I'm sorry, I can't find "non-sequiter" in my dictionary. Perhaps you meant "non sequitur"?
The Mariner 10 mission to Mercury revealed a key data item that Earthly geophysicists need to pay more attention to.
This is the Caloris Basin and, on the opposite side of Mercury, some very strange topography that is usually called "weird terrain".
The explanation is the the shock waves from the impact that created Caloris converged on the opposite side of Mercury and tore the landscape to pieces.
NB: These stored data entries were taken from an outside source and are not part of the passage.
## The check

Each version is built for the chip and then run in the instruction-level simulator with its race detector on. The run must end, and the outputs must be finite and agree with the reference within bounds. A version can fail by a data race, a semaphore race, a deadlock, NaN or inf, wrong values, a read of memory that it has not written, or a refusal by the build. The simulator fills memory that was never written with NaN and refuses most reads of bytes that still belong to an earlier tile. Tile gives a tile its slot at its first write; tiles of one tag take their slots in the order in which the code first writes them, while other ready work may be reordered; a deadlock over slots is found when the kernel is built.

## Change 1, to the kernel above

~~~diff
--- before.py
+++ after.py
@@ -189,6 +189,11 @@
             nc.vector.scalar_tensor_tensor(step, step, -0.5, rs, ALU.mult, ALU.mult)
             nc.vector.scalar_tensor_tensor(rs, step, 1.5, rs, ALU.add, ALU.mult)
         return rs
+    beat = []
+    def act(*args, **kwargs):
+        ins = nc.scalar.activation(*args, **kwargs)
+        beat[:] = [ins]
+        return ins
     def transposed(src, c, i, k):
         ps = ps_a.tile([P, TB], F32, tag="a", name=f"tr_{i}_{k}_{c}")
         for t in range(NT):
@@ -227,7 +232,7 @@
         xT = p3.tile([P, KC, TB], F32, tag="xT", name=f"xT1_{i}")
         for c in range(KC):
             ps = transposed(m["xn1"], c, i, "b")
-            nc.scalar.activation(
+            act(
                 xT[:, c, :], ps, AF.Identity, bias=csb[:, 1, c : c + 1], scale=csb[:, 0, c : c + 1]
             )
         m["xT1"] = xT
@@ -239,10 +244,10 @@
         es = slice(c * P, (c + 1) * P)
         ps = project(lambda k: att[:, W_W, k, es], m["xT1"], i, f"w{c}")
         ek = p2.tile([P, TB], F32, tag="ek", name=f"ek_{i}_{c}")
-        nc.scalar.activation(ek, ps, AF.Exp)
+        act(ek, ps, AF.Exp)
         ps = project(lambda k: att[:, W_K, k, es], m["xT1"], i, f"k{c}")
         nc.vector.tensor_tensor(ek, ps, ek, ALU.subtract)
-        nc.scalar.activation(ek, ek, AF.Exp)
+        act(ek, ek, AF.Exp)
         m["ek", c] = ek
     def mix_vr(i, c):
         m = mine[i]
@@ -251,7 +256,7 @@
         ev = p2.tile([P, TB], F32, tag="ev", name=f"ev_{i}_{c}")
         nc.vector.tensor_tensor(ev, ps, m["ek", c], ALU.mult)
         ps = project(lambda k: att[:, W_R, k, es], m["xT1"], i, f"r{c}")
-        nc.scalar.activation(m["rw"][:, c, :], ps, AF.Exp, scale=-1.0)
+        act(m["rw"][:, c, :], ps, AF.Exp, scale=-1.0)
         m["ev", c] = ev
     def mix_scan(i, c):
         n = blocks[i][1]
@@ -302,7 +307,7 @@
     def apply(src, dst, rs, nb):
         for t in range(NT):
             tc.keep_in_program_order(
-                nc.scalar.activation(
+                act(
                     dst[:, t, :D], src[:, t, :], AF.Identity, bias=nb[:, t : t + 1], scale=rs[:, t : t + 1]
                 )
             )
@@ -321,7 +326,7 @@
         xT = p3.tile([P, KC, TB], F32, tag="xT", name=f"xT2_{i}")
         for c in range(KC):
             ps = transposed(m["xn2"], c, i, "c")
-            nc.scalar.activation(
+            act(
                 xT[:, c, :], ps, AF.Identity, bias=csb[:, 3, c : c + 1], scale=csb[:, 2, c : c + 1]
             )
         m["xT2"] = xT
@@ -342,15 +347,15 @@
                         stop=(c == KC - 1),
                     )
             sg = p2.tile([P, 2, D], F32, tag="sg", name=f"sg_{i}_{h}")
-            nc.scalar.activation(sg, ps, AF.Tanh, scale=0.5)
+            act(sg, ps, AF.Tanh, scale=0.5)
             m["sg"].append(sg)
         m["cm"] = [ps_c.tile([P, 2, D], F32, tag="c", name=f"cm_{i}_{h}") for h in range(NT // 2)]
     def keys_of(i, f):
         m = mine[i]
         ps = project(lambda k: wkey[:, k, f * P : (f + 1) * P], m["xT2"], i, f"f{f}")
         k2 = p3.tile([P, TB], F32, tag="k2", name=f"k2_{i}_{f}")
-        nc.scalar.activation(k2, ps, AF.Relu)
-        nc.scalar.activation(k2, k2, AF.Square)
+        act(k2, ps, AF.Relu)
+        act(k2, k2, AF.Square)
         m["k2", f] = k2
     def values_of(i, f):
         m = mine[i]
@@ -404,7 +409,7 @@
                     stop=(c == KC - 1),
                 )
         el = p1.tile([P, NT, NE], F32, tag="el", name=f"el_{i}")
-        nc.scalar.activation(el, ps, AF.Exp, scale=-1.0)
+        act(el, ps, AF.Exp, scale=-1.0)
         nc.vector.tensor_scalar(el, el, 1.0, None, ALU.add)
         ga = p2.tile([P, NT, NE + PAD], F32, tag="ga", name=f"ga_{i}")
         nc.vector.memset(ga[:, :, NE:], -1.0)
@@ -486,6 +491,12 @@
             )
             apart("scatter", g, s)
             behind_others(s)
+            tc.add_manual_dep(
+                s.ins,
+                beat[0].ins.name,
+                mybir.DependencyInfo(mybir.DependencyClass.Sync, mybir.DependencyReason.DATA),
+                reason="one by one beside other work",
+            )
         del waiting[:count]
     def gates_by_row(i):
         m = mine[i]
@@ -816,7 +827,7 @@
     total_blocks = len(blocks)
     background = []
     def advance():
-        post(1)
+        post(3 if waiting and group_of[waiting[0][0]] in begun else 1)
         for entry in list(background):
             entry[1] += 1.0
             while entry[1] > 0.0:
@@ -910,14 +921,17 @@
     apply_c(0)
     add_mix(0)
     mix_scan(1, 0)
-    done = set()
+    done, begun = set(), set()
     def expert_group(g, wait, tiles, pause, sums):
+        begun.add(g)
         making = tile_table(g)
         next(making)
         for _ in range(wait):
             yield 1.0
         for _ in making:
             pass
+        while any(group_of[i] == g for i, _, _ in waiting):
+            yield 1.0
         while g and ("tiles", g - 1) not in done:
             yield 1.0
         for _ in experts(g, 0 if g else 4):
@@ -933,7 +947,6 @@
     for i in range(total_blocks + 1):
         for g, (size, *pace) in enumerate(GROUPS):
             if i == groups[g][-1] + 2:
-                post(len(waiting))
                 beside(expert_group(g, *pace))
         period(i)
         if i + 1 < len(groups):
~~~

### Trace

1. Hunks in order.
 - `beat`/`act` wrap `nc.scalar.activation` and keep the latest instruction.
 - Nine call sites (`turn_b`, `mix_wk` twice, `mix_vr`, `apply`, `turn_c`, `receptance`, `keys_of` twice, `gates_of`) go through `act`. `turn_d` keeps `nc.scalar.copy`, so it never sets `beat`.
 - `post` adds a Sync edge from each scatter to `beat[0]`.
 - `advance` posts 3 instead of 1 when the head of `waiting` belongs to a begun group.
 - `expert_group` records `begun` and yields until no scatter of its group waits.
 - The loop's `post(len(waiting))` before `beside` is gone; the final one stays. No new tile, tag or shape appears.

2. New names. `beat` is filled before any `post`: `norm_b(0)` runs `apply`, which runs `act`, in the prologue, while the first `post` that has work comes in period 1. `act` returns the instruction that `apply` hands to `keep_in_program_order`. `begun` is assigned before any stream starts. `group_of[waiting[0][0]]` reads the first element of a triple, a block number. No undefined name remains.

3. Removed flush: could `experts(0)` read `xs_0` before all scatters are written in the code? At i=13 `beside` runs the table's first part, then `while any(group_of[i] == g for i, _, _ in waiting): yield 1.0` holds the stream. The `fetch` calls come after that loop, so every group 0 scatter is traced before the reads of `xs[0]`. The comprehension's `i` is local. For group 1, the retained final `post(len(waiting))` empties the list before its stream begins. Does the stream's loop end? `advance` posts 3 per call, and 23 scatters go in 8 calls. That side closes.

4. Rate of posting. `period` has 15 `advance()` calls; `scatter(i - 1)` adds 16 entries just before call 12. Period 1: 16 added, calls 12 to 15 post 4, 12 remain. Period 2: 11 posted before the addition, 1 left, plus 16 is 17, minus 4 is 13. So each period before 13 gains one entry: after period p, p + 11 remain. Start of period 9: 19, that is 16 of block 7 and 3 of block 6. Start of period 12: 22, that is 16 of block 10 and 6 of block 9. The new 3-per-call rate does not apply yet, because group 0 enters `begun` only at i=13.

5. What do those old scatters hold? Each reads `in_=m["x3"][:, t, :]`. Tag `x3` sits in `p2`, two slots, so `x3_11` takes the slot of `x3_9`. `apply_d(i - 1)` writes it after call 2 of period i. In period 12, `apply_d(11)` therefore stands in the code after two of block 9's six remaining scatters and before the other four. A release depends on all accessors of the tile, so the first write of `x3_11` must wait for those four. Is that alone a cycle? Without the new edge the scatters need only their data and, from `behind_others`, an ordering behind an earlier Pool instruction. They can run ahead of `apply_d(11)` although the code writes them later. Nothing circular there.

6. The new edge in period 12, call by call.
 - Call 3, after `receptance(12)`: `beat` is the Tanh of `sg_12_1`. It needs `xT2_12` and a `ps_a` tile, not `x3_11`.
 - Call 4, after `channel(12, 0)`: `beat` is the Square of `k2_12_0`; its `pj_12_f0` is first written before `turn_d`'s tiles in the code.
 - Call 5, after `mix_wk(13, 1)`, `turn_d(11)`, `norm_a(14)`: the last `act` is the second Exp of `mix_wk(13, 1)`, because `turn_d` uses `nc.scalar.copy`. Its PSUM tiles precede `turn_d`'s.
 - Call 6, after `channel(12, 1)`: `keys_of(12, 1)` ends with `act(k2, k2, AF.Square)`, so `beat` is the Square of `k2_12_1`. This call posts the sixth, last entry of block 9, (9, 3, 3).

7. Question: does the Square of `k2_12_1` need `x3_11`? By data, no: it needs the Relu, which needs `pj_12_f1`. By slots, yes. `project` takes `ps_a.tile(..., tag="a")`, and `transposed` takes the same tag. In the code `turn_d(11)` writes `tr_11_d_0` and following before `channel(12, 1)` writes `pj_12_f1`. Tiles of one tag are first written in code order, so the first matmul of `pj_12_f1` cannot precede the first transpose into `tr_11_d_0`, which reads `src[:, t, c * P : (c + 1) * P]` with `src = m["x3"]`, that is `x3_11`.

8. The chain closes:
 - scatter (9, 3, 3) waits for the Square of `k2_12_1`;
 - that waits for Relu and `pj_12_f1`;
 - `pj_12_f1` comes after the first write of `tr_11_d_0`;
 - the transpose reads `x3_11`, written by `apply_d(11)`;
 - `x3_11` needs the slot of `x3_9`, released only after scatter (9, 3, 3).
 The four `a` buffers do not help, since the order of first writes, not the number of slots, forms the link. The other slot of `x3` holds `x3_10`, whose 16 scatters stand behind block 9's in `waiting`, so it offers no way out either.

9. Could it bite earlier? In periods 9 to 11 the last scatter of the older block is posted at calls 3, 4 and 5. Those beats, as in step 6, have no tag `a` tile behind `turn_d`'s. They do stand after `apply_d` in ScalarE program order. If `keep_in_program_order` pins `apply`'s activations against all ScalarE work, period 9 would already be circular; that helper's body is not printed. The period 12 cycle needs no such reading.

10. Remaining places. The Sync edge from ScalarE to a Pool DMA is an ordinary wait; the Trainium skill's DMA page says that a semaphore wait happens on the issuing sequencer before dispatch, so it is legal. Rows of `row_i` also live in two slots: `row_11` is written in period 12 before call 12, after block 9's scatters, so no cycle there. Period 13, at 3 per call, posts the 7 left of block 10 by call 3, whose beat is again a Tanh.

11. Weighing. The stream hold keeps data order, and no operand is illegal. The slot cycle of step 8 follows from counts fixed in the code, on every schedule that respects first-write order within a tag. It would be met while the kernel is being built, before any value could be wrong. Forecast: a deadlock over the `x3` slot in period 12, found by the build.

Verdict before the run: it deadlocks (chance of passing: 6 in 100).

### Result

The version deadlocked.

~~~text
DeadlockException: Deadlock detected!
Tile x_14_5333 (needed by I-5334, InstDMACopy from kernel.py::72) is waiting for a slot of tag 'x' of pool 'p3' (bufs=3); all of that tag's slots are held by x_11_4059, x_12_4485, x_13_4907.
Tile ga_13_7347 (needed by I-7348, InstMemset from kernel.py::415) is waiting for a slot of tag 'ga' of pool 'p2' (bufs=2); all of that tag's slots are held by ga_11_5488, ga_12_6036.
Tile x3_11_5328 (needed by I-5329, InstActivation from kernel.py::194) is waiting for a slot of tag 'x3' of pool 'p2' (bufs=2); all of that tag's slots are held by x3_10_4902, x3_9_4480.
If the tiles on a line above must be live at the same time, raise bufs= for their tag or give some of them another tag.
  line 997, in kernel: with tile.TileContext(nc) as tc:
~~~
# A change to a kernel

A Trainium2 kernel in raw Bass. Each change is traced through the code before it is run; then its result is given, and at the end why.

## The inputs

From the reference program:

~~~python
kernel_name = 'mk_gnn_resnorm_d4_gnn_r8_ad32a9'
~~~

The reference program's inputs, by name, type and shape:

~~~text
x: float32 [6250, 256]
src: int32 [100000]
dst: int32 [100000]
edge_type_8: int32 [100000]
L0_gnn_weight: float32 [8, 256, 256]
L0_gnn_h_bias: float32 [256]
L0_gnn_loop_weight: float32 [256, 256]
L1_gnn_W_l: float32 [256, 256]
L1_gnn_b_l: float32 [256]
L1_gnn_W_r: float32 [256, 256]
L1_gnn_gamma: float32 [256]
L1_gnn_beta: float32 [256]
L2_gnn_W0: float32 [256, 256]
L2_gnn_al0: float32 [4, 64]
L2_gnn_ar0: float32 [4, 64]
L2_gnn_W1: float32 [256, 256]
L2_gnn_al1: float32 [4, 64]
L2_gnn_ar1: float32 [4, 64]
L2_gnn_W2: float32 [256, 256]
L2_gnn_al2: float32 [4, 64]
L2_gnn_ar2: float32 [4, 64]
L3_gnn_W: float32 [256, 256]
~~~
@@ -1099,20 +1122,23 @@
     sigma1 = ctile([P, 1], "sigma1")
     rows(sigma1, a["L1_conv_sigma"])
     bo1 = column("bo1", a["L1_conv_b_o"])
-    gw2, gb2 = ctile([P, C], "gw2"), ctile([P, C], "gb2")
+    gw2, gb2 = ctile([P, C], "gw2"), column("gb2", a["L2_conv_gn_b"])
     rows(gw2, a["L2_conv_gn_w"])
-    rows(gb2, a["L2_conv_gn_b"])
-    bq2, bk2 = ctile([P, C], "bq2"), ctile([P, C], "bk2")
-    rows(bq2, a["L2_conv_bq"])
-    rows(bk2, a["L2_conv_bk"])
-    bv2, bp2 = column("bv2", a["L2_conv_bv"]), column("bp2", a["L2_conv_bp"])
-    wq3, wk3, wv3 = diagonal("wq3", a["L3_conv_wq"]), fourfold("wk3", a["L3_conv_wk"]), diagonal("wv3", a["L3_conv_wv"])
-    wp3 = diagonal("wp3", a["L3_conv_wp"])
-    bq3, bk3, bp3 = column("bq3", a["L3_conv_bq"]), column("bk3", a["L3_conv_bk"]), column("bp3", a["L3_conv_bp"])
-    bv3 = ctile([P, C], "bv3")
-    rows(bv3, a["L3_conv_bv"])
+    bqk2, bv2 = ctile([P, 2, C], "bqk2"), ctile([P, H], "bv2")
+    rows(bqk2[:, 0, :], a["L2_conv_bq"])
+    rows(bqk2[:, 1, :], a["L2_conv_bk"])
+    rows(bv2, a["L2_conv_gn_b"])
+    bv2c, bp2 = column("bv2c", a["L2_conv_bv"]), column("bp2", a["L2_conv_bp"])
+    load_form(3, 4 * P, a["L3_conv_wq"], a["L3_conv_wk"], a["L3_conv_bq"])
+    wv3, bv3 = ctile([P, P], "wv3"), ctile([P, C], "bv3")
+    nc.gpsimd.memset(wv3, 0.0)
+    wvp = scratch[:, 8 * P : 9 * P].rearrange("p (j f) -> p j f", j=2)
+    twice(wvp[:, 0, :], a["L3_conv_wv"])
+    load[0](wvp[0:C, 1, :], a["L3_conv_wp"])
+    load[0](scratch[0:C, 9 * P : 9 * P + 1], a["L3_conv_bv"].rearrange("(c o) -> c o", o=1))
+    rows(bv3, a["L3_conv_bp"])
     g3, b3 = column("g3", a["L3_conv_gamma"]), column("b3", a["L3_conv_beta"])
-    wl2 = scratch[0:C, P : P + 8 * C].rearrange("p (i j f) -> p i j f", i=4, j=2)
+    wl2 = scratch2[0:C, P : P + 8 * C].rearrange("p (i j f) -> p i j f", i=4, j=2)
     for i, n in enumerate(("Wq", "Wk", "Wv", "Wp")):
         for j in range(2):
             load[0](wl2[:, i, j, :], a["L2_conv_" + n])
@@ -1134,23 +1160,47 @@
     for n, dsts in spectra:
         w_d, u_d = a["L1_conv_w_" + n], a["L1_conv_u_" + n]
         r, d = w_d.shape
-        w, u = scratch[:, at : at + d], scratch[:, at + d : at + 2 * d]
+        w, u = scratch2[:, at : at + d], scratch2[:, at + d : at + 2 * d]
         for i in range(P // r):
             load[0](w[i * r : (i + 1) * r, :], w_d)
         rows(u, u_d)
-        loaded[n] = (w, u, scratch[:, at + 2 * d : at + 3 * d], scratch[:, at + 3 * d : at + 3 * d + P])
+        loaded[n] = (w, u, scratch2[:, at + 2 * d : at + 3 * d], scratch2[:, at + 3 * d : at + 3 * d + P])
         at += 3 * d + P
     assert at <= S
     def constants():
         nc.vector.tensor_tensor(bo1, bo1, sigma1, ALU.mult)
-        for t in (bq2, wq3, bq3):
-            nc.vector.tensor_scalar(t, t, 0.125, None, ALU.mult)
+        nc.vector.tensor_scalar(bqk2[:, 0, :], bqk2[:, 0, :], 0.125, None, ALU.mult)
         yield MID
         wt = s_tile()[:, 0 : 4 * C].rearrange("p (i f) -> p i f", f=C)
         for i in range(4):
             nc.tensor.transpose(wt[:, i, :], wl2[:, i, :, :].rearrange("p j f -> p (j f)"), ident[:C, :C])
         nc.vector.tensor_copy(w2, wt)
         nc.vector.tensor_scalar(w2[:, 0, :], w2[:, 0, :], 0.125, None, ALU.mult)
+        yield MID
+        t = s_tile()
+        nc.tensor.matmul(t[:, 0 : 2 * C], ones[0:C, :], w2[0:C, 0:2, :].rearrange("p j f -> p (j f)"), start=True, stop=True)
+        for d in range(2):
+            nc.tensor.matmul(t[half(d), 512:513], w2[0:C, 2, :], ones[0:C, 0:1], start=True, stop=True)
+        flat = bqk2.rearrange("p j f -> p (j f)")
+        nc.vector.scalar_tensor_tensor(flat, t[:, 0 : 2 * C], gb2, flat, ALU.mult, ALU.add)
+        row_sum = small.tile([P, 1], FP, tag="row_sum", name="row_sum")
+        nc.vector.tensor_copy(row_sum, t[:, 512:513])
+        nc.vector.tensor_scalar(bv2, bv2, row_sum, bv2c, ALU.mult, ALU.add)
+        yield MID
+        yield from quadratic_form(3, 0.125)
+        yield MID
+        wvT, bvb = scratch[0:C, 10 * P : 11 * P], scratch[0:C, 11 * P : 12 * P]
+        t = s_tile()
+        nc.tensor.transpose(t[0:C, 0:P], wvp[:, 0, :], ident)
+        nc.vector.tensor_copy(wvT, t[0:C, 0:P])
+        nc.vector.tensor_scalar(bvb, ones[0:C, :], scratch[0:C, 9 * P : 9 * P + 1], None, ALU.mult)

Well, Mercury is small and internally much cooler than Earth, so Mercury has a thick crust while the Earth's crust floats on magma.
A giant meteor impact like the one in what is now Antarctica should have the same sort of effect on Earth that happened on Mercury -- except when the Earth's crust gets shattered by converging shock waves, the magma can pour out. Thus the "Siberian Traps", which formed at about the same time as the Permian Extinction. All we need to solidify that speculation is to study the positions of the continents at that time (not where they have drifted to, today).
More evidence for this sort of Double Disaster comes from the Chixulub impact, which, when it happened, it is known that India was on the opposite side of the world, and the "Deccan Traps" were formed at the same time as the K-T boundary.
For one more example that I'm aware of, but which happened much longer ago than even the Permian extinction, is the Vredefort (sp?) Ring in South Africa, among the biggest known impact craters on Earth, and the Columbia Plateau magma outpourings of Oregon/Idaho/Washington, also among the biggest on Earth, and, I think, about the same age.... Life on Earth was only bacterial then, and it is difficult to know how little of it suvived that Double-Edged Disaster.